AI-Learn

Toggles
Features
Document AI

AI-Learn: Personalized Accessibility. Powered by Hybrid AI, we adapt the entire web—text, PDFs, and images—to fit every learner.

Inspiration

Our primary inspiration was to bridge the accessibility gap in digital learning for students with learning differences. We recognized that generic accessibility tools fail to address the nuanced needs of users with conditions like Dyslexia and ADHD. The goal was to move beyond static settings and create an AI-powered assistant that dynamically adapts its output and the webpage environment to the user's specific learning profile, ensuring every learner is included.

What it does

AI-Learn transforms the web into an adaptive learning environment through its core features:

Adaptive Accessibility Profiles: Instantly apply profiles for Dyslexia, ADHD, and Visual Impairment, which simultaneously apply dynamic CSS to the webpage (e.g., dyslexia fonts, focus dimming) and condition the AI's response style (e.g., bullet points for ADHD, simplified language for Dyslexia).
Hybrid AI Core: Provides lightning-fast Proofreading, Summarizing, Translating, and Prompt capabilities, defaulting to the on-device Gemini Nano for instant results on any input, while seamlessly falling back to a powerful Cloud Gemini model for complex tasks.
Multimodal & OCR Vision: Features Screenshot AI for analyzing charts and graphs, and OCR Translate to extract and translate text from images, using the advanced Gemini Vision model.
Intelligent Voice Reader: Offers robust Text-to-Speech (TTS) with automatic non-English language detection and the ability to read aloud not just the page content, but also all AI-generated responses (Summaries, Translations etc).
Simplify Web: Rewrites and replaces the current webpage's content with an AI-generated, simplified version for distraction-free reading.

How we built it

The project is structured around a robust, three-part hybrid architecture:

Chrome Extension Frontend: Built with native HTML, CSS, and JavaScript, utilizing Chrome APIs such as sidePanel, contextMenus, tabs, and most critically, the experimental languageModel API for on-device AI execution.
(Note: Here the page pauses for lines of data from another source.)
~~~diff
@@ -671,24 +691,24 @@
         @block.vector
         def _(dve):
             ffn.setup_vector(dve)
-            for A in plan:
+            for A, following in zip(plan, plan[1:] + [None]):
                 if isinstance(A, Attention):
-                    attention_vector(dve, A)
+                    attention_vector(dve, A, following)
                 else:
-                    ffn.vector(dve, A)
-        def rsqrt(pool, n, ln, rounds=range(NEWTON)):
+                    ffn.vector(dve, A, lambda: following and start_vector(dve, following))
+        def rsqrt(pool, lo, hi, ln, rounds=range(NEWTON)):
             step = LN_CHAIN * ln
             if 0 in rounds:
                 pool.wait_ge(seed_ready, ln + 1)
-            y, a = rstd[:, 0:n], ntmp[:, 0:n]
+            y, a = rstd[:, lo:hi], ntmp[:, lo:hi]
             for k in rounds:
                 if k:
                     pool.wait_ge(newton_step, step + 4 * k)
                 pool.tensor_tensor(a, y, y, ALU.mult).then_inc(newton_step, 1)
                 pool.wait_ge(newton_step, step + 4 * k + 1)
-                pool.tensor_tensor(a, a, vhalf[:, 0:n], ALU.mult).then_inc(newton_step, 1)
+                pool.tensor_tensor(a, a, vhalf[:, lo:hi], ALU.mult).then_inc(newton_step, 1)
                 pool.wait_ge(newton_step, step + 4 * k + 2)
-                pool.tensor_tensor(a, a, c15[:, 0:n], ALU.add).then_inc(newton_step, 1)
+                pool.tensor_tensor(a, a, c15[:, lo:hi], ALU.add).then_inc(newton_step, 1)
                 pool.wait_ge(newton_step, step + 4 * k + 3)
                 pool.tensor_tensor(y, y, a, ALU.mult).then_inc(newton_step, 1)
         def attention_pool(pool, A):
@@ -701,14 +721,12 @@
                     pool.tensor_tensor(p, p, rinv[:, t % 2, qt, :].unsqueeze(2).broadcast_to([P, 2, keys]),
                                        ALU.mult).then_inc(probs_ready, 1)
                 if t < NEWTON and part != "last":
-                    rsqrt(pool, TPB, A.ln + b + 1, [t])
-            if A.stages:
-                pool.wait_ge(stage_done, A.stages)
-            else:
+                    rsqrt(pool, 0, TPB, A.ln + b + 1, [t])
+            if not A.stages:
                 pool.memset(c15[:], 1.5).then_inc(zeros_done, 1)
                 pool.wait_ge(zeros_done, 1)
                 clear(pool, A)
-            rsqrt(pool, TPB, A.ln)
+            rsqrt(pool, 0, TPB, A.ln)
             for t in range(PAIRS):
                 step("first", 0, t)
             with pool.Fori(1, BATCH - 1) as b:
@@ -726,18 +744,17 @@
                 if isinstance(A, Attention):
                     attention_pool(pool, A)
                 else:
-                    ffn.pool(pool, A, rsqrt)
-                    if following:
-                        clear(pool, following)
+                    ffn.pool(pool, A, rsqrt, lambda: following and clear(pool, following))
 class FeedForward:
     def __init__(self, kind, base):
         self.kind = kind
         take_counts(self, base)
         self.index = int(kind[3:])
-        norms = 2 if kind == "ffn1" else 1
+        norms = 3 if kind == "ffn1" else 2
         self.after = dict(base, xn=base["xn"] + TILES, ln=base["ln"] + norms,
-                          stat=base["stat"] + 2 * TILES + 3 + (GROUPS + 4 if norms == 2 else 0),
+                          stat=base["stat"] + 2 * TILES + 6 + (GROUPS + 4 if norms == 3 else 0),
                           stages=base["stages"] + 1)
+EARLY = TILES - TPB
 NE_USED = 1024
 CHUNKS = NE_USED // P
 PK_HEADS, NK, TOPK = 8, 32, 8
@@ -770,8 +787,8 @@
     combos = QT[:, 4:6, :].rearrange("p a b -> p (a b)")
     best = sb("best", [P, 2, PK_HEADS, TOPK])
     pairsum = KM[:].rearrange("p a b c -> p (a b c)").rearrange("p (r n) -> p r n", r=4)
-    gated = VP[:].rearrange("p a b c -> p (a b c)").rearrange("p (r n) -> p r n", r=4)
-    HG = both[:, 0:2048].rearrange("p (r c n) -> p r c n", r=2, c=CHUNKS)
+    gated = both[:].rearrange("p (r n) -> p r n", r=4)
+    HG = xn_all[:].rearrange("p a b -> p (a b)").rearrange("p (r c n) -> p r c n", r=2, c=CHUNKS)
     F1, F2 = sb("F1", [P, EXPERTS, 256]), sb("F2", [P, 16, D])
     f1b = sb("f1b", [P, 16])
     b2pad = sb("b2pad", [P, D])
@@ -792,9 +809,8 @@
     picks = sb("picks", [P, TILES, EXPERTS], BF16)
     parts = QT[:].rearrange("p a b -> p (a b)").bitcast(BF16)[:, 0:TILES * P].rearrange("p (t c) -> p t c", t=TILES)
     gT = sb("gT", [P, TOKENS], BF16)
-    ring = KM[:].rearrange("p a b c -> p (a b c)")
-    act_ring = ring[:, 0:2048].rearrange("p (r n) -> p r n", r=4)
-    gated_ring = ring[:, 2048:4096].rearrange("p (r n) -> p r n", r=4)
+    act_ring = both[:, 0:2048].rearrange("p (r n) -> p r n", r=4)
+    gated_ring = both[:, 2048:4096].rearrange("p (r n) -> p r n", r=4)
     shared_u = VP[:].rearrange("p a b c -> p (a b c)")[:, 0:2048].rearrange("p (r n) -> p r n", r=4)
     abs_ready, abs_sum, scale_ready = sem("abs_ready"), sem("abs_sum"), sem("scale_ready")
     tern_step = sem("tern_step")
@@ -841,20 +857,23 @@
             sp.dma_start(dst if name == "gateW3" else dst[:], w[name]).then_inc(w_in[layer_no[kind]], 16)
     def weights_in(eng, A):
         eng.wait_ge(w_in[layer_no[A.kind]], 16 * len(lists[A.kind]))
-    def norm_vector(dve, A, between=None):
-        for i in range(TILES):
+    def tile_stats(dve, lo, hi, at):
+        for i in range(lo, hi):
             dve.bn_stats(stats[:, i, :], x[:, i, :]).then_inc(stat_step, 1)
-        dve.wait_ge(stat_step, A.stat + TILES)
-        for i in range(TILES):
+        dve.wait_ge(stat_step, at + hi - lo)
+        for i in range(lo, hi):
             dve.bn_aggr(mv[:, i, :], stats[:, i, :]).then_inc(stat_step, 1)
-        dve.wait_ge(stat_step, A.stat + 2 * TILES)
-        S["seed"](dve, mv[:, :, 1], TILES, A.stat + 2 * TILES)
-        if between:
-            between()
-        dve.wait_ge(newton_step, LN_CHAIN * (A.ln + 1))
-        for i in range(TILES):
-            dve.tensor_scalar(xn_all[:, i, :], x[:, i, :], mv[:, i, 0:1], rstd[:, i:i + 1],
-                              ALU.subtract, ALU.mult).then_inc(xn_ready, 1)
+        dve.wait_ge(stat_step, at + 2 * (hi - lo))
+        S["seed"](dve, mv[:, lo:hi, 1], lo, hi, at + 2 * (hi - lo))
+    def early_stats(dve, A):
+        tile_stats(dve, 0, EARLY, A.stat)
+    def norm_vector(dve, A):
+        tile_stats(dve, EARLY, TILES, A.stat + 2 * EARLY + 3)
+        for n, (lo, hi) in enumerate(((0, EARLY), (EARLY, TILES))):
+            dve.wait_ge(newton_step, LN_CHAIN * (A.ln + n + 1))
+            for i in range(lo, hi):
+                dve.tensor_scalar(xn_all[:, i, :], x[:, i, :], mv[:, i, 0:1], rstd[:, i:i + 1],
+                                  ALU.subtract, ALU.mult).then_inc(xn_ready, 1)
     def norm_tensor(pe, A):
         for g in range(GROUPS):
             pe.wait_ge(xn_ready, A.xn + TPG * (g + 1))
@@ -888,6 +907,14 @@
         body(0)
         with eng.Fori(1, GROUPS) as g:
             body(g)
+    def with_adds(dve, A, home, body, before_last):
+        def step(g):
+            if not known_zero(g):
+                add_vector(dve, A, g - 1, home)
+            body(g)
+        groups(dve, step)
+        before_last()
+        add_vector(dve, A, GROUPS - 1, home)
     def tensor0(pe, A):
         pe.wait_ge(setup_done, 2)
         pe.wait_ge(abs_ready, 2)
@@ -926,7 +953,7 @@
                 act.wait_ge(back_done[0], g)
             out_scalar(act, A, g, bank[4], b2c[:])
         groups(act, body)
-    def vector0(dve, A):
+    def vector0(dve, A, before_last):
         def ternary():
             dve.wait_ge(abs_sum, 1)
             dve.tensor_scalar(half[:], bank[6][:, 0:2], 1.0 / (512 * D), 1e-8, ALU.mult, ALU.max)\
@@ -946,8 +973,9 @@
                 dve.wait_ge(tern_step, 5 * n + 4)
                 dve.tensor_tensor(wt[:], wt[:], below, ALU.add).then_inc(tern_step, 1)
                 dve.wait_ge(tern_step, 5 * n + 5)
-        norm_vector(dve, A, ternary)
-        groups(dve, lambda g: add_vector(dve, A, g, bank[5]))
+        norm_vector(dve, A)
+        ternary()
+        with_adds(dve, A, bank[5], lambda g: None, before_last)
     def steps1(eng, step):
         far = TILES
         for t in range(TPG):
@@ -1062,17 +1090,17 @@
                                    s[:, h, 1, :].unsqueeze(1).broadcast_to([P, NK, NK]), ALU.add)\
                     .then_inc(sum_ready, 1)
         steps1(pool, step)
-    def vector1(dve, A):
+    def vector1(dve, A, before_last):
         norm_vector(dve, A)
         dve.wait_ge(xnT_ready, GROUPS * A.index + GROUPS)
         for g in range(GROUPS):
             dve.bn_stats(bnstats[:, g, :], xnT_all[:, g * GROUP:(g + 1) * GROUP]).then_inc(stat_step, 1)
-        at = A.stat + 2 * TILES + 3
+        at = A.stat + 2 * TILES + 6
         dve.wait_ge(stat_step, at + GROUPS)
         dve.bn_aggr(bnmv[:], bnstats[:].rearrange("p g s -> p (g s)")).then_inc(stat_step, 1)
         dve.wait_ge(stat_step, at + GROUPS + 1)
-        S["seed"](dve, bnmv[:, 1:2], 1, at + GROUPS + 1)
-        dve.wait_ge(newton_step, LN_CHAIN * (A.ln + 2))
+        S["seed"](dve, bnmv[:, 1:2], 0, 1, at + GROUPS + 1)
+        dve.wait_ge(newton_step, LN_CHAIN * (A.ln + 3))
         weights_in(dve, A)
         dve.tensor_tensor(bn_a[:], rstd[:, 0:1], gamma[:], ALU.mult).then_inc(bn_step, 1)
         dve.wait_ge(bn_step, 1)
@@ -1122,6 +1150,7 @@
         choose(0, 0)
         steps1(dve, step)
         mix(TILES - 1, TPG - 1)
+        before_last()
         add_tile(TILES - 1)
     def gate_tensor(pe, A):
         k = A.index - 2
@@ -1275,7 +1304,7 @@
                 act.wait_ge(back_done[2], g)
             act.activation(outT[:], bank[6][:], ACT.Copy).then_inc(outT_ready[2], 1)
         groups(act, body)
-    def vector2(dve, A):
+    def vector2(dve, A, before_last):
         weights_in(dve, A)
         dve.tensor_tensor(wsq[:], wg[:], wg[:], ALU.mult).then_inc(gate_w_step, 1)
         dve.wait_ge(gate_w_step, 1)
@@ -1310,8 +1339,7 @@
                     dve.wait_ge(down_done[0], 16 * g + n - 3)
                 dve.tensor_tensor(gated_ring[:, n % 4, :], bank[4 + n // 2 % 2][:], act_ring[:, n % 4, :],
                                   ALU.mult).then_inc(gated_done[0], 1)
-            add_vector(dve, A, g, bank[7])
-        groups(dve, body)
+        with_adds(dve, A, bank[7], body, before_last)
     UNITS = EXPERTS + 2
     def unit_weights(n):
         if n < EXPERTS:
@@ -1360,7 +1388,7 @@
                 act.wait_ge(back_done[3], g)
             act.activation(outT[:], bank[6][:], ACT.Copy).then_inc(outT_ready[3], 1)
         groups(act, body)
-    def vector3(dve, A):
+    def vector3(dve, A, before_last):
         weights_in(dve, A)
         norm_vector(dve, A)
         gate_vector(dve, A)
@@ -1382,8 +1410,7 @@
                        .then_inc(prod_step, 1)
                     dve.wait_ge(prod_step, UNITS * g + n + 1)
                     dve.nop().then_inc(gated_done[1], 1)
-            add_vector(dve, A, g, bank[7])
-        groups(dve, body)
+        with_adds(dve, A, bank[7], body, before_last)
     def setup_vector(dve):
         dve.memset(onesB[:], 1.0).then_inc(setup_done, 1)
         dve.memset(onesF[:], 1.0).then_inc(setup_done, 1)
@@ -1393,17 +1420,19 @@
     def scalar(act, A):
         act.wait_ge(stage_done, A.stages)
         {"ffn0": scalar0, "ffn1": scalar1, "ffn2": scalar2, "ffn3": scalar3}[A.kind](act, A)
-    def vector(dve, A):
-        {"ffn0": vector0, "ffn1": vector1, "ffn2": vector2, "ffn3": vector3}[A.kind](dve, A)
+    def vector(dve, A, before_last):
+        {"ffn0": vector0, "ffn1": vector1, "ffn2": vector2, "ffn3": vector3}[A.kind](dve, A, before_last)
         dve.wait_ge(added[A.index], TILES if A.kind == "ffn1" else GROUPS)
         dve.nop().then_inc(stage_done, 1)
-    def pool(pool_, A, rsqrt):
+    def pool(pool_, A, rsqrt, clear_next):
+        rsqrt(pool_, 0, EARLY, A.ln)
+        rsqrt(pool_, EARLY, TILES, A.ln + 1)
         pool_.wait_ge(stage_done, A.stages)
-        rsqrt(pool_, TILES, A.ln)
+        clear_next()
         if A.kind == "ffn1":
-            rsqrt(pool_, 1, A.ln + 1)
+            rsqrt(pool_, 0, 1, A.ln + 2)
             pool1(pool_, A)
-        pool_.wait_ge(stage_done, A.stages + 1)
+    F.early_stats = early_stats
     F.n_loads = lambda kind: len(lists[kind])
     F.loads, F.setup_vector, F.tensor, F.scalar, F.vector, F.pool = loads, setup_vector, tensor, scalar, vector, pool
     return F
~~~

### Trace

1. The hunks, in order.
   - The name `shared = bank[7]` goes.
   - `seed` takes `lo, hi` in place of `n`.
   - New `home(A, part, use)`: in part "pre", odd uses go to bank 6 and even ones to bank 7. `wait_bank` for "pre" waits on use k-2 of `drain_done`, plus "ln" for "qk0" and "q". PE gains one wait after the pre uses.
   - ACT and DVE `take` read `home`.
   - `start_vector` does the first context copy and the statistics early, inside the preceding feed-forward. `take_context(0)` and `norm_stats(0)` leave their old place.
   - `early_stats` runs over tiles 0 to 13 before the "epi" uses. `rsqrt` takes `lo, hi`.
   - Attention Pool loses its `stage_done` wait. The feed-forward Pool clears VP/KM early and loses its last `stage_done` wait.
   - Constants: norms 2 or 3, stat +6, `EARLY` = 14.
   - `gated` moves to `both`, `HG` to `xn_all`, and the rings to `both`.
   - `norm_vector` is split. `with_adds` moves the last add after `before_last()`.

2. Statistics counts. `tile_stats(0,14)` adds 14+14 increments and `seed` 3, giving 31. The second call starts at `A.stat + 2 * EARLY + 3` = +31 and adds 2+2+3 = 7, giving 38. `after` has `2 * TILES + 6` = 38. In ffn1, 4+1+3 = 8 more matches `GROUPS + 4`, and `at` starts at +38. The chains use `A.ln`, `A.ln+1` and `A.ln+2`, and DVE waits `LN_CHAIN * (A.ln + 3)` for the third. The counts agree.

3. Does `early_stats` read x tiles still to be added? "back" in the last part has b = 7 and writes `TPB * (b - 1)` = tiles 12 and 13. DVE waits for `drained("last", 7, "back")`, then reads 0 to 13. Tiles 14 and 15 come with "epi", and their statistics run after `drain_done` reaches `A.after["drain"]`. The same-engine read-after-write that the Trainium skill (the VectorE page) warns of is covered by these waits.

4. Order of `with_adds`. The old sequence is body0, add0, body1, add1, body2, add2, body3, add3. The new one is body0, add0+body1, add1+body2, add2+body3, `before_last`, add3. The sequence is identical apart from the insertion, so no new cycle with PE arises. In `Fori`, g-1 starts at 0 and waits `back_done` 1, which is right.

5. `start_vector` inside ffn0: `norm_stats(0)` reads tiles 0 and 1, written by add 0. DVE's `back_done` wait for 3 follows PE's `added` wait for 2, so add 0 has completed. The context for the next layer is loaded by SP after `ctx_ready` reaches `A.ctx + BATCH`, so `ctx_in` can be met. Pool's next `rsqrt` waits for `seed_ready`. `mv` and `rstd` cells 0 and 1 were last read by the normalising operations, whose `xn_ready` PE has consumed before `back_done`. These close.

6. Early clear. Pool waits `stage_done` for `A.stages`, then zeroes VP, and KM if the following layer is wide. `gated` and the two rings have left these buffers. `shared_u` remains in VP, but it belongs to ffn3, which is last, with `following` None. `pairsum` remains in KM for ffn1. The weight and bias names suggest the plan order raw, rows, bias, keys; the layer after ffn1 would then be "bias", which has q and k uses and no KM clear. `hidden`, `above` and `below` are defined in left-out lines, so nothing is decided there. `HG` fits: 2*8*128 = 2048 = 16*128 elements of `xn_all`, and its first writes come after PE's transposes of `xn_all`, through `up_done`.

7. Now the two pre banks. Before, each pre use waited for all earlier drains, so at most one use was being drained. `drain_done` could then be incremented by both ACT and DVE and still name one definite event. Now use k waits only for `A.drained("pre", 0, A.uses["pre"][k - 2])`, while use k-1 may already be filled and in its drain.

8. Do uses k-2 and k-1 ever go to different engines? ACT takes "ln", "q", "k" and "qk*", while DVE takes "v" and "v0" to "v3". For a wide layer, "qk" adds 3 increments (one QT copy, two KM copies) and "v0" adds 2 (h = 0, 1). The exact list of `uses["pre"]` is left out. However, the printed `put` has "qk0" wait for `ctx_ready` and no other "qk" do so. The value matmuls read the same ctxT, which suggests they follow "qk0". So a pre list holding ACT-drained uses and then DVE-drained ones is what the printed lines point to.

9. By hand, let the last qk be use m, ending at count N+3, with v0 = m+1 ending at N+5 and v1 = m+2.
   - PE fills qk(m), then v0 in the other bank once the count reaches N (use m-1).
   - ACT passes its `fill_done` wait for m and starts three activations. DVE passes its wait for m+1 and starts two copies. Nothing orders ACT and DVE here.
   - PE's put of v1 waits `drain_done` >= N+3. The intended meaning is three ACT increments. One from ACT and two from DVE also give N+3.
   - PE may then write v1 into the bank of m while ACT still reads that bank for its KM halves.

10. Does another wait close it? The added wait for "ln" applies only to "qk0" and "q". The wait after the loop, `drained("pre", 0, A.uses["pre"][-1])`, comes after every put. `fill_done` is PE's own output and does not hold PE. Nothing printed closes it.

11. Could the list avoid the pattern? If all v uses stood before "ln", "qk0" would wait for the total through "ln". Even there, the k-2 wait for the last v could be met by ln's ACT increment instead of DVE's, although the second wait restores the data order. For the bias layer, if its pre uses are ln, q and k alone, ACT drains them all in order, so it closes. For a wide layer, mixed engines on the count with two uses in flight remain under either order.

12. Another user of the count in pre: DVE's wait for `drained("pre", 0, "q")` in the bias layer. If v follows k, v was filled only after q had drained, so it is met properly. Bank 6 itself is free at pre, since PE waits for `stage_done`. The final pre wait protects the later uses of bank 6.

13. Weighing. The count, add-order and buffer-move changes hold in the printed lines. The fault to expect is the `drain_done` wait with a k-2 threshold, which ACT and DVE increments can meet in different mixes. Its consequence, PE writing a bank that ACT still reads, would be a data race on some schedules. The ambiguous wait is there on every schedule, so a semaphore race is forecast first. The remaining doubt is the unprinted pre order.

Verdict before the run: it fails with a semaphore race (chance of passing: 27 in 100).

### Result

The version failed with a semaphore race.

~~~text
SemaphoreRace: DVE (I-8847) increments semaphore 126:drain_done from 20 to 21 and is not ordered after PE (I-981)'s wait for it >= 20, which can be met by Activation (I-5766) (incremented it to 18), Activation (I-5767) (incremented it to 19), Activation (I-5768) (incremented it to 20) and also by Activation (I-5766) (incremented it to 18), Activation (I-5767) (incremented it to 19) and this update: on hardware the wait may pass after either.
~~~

CSS classes like accessibility-adhd dynamically control the appearance of the page.
Hybrid AI Logic (Frontend/Content Script): The logic resides in the content script and is responsible for determining whether a prompt is short enough for the on-device Gemini Nano (default) or requires fallback.
Python Flask Backend: A local Python server running Flask and Google's google-generativeai SDK handles all Cloud API calls. This middleware manages resource-intensive tasks, including:
- Multimodal analysis (Screenshot AI and OCR).
- Document processing (PDF/DOCX extraction using PyPDF2 and python-docx).
- User authentication and logging feature usage to MongoDB Atlas.

Challenges we ran into

Implementing the Hybrid AI Switch: The most significant challenge was engineering the reliable, transparent transition between on-device (Nano) and Cloud (Gemini) execution. This required careful management of prompt length limits (e.g., >3000 characters triggers cloud) and asynchronous messaging between the content script and the Flask backend.
Cross-Content Compatibility: Extracting clean, main text from complex web pages, non-standard documents (DOCX, PDFs), and even hidden elements proved difficult. We implemented dedicated extractors for various document types.
Multimodal Data Flow: Efficiently sending large Base64 image data (for Screenshot/OCR) from the Chrome extension, through the content script, to the local Flask server for Gemini Vision processing required robust error handling.
Guest Persistence: Ensuring that user settings and profile selections persist locally for all users, including anonymous guests, was a persistence challenge that is still being refined.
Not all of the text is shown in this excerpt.